WORK INSTRUCTION |
Look for the word "comes" in the data below, and copy every line that holds it.

Source records |
--- START ---

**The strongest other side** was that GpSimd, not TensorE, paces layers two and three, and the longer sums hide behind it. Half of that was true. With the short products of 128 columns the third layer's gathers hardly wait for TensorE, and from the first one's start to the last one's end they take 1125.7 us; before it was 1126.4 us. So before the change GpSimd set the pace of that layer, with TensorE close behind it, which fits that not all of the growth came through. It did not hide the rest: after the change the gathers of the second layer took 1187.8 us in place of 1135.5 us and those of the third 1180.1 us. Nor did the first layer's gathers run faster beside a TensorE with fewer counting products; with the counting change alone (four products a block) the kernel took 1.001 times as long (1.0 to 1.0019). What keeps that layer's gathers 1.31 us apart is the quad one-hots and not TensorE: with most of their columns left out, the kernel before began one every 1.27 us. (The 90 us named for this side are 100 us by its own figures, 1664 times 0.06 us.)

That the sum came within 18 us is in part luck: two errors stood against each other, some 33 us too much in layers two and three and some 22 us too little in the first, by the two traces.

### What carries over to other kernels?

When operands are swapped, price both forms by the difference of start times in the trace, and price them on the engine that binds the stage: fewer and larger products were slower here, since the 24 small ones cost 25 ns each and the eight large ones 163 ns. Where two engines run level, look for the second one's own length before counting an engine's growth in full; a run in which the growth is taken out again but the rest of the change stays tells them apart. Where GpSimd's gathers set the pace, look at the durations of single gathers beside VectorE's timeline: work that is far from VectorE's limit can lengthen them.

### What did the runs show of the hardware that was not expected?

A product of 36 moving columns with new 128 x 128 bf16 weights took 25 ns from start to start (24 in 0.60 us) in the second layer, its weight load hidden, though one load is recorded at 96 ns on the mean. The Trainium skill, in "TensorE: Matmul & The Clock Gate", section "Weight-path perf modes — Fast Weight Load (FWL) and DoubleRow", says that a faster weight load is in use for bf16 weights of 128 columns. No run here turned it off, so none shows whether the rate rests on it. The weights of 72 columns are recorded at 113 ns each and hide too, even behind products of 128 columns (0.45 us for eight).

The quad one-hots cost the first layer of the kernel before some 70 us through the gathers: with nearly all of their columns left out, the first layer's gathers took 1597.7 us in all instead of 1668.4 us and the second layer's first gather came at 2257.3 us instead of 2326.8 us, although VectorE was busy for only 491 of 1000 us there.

--- END ---
--- START ---

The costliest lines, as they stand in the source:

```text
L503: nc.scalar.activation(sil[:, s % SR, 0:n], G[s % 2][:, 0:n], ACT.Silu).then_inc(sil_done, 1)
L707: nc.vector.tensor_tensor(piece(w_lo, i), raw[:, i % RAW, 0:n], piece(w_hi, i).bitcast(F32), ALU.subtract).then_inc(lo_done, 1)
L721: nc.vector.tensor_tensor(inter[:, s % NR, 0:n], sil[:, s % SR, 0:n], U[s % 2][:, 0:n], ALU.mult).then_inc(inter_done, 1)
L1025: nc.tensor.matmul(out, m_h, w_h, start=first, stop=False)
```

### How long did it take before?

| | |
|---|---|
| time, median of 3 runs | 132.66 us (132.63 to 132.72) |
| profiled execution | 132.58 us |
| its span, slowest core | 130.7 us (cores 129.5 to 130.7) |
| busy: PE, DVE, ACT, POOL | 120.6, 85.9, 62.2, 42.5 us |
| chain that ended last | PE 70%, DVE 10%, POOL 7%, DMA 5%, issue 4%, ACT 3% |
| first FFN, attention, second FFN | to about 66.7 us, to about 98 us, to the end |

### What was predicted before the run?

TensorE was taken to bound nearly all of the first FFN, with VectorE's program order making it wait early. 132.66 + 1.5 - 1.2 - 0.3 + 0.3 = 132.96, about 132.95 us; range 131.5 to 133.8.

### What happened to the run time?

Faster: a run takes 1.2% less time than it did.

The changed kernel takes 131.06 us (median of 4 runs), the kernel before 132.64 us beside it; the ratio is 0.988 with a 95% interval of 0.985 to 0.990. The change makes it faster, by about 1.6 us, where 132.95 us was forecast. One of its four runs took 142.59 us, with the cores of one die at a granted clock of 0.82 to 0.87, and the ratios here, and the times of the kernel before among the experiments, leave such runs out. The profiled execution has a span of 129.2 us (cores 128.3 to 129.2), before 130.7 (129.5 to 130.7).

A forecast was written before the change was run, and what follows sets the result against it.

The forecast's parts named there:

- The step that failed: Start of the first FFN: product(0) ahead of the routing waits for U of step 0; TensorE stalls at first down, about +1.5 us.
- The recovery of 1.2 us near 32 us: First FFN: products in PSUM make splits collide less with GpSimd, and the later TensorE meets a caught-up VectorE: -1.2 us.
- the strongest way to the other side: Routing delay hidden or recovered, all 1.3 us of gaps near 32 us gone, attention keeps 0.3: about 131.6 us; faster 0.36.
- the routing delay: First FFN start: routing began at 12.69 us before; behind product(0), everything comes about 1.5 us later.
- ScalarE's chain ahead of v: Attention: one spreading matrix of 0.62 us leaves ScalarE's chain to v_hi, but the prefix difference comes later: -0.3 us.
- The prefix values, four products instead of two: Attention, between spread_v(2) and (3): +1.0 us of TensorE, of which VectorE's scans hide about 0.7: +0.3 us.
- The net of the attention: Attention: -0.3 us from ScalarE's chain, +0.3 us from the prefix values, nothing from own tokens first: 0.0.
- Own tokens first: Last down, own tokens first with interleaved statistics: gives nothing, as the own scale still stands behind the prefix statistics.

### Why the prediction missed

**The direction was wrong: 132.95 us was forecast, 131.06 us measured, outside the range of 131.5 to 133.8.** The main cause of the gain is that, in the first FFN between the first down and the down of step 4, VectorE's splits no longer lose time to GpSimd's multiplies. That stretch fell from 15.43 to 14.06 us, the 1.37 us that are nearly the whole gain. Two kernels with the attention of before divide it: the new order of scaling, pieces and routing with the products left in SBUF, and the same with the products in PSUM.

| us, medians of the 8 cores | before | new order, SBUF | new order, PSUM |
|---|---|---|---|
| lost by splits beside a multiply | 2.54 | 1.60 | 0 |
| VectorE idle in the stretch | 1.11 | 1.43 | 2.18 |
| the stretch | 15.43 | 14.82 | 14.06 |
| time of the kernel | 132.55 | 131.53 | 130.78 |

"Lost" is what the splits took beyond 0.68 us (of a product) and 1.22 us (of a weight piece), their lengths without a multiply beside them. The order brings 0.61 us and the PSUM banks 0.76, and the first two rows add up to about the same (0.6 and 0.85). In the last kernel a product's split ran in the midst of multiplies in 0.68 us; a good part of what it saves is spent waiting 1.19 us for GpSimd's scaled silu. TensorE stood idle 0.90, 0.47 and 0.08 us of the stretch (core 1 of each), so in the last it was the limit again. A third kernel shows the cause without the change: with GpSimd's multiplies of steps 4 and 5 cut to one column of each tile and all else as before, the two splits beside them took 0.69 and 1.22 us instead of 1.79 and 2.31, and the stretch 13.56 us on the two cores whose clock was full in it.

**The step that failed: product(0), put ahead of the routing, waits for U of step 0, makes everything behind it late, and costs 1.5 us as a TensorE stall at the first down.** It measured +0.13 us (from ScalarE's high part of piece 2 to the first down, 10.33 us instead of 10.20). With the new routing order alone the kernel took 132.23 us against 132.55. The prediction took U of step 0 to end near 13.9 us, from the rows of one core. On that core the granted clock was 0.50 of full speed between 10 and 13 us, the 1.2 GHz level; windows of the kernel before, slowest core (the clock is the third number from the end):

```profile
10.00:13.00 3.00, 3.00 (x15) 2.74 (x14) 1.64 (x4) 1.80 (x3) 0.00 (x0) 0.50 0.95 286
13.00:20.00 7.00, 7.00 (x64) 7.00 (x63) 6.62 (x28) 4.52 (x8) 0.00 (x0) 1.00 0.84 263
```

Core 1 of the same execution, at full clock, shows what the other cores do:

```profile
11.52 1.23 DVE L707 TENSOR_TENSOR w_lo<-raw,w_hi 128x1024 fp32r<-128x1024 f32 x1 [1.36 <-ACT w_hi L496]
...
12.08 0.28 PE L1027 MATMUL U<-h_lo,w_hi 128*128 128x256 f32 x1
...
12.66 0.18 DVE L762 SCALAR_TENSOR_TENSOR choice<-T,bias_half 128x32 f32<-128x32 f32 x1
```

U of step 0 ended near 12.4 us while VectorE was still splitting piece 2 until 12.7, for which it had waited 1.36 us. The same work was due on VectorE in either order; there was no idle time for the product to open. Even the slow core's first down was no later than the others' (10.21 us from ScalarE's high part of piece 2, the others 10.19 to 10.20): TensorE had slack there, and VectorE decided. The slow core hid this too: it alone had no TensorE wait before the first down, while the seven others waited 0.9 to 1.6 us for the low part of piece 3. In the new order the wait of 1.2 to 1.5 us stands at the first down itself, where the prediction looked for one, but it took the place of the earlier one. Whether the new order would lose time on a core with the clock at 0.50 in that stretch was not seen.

--- END ---
--- START ---

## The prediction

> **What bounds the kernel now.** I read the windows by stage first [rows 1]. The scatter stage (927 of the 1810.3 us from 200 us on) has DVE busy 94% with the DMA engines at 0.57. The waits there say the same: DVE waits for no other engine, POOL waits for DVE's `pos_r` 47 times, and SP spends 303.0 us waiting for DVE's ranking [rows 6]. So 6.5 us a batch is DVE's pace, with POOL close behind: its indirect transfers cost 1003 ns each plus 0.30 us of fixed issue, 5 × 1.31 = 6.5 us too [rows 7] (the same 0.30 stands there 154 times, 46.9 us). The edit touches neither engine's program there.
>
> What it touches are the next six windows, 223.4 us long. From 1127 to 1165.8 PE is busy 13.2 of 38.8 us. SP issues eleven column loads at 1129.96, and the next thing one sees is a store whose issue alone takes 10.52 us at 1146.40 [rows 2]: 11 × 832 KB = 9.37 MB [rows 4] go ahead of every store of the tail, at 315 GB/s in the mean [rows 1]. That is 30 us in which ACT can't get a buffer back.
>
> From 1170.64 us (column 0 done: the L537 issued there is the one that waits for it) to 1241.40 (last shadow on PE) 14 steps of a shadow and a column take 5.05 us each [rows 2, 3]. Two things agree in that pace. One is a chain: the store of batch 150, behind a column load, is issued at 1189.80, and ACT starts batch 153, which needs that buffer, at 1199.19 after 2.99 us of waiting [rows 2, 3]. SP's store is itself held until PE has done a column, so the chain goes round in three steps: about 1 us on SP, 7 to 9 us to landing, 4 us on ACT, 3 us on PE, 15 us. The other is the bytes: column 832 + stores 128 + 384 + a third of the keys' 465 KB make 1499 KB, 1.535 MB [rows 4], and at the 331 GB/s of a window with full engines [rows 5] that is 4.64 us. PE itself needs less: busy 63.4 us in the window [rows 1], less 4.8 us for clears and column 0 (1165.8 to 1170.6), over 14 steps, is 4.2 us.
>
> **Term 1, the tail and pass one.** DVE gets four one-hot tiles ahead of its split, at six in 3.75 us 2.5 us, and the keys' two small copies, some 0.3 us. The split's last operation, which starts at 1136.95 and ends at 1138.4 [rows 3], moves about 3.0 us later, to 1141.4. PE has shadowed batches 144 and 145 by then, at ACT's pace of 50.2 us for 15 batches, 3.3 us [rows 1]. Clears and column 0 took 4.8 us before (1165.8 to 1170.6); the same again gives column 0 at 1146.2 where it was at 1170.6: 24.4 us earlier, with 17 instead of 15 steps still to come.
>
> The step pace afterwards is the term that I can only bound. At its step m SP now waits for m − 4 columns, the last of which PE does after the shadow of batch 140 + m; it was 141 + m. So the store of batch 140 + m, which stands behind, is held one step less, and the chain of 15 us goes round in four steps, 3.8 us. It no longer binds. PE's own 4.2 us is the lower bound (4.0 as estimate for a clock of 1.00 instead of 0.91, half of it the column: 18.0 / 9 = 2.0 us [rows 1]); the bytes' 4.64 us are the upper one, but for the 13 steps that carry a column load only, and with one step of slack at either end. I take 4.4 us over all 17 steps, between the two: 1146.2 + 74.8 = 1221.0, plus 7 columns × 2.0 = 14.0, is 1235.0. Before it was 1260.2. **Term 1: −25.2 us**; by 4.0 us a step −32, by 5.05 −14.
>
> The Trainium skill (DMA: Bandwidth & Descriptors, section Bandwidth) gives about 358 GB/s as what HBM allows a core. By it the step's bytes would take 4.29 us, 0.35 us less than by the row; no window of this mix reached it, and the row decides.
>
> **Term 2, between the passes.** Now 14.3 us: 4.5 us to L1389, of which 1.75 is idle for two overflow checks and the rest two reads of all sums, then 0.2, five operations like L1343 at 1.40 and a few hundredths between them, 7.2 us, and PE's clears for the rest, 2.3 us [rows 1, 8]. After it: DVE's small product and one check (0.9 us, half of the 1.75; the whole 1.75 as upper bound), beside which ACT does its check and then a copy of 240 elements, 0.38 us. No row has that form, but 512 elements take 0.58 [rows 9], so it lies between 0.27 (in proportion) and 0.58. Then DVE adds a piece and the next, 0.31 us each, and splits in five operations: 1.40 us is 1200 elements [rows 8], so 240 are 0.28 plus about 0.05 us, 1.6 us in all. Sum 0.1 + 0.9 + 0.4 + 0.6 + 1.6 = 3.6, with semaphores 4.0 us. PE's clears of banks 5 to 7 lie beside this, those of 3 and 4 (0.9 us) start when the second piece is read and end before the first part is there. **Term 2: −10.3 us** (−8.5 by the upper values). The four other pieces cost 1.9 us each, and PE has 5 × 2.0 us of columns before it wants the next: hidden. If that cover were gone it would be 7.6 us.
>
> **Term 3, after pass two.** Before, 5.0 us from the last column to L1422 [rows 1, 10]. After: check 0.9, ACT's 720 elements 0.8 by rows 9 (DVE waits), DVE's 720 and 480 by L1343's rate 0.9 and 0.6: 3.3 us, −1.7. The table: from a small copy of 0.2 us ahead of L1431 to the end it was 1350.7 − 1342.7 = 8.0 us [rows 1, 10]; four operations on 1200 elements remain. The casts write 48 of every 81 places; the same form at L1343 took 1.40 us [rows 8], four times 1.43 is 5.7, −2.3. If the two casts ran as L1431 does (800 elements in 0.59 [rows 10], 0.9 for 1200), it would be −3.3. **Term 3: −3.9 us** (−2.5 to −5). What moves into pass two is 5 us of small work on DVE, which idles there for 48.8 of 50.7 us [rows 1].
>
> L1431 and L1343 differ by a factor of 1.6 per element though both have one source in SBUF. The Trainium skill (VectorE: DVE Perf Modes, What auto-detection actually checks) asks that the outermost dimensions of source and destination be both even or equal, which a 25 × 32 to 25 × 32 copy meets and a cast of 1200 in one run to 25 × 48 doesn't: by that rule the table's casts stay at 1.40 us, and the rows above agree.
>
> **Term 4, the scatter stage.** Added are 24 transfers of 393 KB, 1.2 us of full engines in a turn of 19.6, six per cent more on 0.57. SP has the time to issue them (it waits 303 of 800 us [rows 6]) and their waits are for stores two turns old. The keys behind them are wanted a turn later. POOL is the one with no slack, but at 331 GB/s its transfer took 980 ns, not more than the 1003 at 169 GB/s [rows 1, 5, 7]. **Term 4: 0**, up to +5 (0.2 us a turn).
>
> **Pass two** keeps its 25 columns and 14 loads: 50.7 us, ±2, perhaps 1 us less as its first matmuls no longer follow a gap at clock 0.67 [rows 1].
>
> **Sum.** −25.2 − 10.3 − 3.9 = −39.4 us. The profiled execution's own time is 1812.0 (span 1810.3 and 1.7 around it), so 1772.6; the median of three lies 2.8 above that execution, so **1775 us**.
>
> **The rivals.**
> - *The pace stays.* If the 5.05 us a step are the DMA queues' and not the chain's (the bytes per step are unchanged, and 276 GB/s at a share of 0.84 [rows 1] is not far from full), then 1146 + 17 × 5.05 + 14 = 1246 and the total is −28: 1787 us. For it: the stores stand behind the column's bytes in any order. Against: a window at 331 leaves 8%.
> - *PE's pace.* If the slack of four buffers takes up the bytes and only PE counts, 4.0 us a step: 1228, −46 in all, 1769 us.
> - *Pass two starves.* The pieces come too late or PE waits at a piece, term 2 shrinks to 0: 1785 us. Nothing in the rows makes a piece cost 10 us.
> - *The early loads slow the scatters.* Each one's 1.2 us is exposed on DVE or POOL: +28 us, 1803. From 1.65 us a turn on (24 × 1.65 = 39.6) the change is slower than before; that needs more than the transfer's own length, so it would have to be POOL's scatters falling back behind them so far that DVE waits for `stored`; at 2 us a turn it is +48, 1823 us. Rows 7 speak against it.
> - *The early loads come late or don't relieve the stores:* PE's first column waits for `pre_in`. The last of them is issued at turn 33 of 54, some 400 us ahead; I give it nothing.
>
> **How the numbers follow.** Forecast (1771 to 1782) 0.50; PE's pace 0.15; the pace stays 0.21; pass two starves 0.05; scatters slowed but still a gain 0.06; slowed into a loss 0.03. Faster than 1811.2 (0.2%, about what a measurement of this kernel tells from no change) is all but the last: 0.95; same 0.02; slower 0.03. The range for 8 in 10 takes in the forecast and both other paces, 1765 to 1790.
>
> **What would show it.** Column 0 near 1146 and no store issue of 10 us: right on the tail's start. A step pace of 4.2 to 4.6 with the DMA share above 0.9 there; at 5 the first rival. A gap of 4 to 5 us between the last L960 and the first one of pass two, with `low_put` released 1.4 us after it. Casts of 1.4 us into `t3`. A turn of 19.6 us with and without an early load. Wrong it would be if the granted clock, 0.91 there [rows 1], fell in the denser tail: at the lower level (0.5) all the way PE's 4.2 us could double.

--- END ---

EXERCISE ANSWER |
- the routing delay: First FFN start: routing began at 12.69 us before; behind product(0), everything comes about 1.5 us later.
- ScalarE's chain ahead of v: Attention: one spreading matrix of 0.62 us leaves ScalarE's chain to v_hi, but the prefix difference comes later: -0.3 us.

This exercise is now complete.